- [EXERCISE DESCRIPTION]: Every line of the data that contains the string "activation" must be copied.

(Stored data entries)
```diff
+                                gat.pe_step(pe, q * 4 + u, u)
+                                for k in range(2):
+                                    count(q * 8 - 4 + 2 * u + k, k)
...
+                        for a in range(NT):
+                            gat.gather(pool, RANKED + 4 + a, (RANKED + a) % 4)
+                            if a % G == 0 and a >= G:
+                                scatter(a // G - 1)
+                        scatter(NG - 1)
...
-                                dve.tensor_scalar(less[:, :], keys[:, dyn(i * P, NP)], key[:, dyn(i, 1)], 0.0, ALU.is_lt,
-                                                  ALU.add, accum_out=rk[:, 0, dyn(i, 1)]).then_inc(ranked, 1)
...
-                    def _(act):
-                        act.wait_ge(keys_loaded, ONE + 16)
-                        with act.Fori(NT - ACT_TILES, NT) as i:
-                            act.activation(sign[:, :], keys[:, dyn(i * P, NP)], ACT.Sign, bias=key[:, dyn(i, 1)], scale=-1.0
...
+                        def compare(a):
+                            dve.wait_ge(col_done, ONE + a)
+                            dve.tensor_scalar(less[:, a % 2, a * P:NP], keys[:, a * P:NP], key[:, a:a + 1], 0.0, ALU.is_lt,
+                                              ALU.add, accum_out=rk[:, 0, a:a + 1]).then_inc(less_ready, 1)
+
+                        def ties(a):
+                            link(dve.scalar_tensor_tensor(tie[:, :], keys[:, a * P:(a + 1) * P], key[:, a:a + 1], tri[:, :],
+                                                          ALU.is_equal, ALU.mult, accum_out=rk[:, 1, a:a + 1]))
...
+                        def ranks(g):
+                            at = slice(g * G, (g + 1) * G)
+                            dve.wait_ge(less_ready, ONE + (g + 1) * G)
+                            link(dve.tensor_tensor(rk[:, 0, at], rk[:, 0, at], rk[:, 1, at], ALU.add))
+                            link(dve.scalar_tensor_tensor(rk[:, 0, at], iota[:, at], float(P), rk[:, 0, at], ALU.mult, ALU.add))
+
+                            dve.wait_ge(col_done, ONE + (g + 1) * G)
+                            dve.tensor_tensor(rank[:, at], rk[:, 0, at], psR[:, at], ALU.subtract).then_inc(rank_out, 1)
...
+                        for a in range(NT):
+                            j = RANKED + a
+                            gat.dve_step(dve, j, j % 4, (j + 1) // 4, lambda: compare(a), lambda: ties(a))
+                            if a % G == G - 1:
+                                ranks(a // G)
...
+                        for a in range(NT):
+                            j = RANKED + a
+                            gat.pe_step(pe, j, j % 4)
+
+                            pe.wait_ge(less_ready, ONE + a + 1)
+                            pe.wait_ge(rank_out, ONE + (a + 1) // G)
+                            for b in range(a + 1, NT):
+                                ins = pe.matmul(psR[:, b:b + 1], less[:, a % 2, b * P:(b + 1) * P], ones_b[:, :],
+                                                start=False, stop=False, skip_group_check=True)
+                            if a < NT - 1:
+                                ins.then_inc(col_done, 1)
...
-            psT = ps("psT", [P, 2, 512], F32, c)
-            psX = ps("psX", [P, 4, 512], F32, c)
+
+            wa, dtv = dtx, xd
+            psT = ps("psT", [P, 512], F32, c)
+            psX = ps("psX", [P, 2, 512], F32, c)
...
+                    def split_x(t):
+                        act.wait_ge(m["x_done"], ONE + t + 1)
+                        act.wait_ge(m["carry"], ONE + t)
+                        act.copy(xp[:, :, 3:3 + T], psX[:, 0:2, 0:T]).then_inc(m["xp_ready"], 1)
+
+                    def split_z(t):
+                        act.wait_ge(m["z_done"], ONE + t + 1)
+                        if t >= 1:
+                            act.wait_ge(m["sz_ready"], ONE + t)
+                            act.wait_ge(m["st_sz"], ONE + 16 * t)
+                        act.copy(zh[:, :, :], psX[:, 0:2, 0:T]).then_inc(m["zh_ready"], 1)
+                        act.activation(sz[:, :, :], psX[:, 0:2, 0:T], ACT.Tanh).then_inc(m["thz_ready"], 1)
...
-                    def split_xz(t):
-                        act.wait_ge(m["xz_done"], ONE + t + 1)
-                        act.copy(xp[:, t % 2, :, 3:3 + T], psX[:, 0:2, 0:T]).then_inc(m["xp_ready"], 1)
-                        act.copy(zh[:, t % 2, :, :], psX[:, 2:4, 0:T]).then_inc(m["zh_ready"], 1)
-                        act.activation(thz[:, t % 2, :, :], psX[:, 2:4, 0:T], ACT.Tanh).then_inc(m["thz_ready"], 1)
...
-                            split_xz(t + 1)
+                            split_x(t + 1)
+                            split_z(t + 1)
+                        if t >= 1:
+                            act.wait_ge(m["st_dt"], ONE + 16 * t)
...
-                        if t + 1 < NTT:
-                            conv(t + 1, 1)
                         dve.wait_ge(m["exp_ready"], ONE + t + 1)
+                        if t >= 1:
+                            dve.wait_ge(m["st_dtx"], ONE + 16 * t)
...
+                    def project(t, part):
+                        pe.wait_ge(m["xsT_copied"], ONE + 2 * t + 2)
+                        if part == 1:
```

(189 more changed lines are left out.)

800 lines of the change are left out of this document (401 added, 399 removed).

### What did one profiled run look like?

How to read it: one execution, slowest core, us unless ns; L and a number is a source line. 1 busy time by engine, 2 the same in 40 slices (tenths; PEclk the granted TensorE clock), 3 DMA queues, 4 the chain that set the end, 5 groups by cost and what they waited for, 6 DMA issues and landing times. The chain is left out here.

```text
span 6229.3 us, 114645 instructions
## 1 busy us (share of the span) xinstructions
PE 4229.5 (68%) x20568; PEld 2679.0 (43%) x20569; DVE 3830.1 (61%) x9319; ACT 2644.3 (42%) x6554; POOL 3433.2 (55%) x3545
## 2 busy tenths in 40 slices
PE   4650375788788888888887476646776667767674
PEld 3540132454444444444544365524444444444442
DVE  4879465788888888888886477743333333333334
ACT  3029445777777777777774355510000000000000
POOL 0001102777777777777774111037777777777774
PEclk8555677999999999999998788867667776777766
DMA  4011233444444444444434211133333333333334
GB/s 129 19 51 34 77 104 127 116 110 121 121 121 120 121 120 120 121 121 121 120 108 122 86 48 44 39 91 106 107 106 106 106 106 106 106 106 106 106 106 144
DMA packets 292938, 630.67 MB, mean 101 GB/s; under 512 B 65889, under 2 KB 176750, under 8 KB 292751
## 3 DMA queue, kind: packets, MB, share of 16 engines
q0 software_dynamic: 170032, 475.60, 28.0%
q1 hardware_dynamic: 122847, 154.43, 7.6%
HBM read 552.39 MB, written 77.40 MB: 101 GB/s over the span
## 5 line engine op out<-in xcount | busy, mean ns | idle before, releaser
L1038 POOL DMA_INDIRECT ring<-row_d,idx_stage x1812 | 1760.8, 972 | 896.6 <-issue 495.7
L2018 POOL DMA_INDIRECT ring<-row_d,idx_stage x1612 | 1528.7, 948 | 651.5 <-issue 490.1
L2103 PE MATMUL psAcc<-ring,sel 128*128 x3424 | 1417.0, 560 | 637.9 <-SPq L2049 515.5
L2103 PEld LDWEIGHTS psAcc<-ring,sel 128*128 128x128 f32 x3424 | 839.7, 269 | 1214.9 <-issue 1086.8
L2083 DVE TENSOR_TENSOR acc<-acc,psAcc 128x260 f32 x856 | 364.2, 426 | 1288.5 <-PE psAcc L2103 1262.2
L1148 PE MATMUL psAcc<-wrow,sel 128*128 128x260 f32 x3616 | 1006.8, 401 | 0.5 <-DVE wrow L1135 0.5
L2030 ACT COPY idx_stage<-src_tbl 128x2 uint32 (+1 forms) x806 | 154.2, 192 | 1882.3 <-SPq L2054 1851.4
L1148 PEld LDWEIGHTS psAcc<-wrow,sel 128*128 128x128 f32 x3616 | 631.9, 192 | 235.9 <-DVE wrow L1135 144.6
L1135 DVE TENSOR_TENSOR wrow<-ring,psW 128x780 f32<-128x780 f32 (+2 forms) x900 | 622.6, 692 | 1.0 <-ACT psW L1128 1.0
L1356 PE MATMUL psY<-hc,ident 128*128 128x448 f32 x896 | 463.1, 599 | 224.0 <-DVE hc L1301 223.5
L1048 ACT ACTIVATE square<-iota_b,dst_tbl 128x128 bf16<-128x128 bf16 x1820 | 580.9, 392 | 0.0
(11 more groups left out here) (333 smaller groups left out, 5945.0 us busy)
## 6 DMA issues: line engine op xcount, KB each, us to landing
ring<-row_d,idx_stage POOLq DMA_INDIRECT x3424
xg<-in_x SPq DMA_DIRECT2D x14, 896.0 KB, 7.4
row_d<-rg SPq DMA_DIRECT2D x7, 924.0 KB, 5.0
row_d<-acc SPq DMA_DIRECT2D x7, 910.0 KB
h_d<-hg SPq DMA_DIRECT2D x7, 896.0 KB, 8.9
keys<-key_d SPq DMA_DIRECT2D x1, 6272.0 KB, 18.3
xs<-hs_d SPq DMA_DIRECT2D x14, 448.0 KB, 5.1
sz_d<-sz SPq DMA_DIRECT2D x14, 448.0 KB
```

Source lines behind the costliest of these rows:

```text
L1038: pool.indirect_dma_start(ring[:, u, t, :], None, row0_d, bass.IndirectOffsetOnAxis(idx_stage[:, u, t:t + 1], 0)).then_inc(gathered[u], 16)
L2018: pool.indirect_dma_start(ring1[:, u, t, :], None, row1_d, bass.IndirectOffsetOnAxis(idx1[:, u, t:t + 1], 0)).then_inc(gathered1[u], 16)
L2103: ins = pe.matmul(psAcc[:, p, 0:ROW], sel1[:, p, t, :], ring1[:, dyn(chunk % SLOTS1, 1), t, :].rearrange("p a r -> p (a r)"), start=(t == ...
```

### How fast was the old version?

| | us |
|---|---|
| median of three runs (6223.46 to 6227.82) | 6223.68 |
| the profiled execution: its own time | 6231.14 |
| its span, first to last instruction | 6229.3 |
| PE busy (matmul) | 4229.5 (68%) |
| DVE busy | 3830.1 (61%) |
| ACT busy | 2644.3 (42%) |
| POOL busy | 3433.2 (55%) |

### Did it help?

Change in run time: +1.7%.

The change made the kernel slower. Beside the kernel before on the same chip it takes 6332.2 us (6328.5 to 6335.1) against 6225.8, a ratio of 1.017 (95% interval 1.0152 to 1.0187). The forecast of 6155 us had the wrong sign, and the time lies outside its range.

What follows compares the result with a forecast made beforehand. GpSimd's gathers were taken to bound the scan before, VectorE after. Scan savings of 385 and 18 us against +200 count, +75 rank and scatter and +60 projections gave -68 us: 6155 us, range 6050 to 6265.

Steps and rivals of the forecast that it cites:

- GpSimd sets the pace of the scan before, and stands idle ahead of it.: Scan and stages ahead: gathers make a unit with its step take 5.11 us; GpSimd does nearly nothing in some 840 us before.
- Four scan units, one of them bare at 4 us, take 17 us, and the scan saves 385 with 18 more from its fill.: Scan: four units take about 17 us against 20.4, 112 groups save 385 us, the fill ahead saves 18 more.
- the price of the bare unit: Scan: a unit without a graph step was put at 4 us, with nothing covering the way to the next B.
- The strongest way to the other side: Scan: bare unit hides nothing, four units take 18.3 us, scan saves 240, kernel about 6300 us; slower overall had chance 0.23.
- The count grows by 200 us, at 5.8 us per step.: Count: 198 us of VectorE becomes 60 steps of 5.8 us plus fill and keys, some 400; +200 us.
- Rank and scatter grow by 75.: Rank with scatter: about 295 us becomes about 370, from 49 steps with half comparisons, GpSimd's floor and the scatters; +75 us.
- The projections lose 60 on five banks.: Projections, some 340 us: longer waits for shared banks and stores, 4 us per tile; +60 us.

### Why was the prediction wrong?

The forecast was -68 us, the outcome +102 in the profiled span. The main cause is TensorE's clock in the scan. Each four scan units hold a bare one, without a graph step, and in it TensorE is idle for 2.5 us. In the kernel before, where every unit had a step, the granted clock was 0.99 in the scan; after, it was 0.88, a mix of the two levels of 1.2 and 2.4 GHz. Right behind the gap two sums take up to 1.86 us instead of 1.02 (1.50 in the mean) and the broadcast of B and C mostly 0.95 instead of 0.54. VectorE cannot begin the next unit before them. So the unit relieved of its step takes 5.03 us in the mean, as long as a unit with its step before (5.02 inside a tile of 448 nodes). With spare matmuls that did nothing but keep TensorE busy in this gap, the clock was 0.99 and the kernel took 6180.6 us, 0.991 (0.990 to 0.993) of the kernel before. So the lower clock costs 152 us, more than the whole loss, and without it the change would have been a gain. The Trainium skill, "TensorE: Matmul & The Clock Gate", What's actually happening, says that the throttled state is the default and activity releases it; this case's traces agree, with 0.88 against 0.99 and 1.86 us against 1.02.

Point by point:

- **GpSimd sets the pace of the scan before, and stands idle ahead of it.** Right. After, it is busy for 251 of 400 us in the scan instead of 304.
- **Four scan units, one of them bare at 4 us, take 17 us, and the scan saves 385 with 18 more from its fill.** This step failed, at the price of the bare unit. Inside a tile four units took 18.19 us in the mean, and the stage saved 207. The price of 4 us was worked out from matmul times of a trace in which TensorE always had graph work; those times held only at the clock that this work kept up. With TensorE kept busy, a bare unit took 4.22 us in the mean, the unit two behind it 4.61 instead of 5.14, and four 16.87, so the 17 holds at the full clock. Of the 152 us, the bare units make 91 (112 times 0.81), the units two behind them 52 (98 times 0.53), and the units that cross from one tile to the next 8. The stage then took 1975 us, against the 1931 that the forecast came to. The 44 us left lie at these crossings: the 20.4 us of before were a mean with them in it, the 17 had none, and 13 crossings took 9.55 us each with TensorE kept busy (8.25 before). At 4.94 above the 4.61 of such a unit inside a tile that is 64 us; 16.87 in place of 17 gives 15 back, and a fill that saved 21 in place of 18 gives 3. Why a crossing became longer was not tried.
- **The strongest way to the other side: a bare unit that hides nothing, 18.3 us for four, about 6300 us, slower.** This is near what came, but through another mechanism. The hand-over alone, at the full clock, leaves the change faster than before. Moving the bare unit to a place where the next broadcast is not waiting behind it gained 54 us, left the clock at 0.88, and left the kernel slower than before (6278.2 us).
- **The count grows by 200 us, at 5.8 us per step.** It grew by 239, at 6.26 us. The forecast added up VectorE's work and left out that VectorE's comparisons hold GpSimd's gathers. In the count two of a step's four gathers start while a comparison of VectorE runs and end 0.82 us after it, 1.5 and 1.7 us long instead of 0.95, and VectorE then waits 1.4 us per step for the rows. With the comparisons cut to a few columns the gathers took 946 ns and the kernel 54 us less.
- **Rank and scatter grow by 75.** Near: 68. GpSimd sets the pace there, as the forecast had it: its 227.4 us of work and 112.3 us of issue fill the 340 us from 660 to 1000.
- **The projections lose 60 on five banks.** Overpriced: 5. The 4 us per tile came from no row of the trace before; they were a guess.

- [ANSWER TO THE PROBLEM]:
-                            act.activation(sign[:, :], keys[:, dyn(i * P, NP)], ACT.Sign, bias=key[:, dyn(i, 1)], scale=-1.0
+                        act.activation(sz[:, :, :], psX[:, 0:2, 0:T], ACT.Tanh).then_inc(m["thz_ready"], 1)
-                        act.activation(thz[:, t % 2, :, :], psX[:, 2:4, 0:T], ACT.Tanh).then_inc(m["thz_ready"], 1)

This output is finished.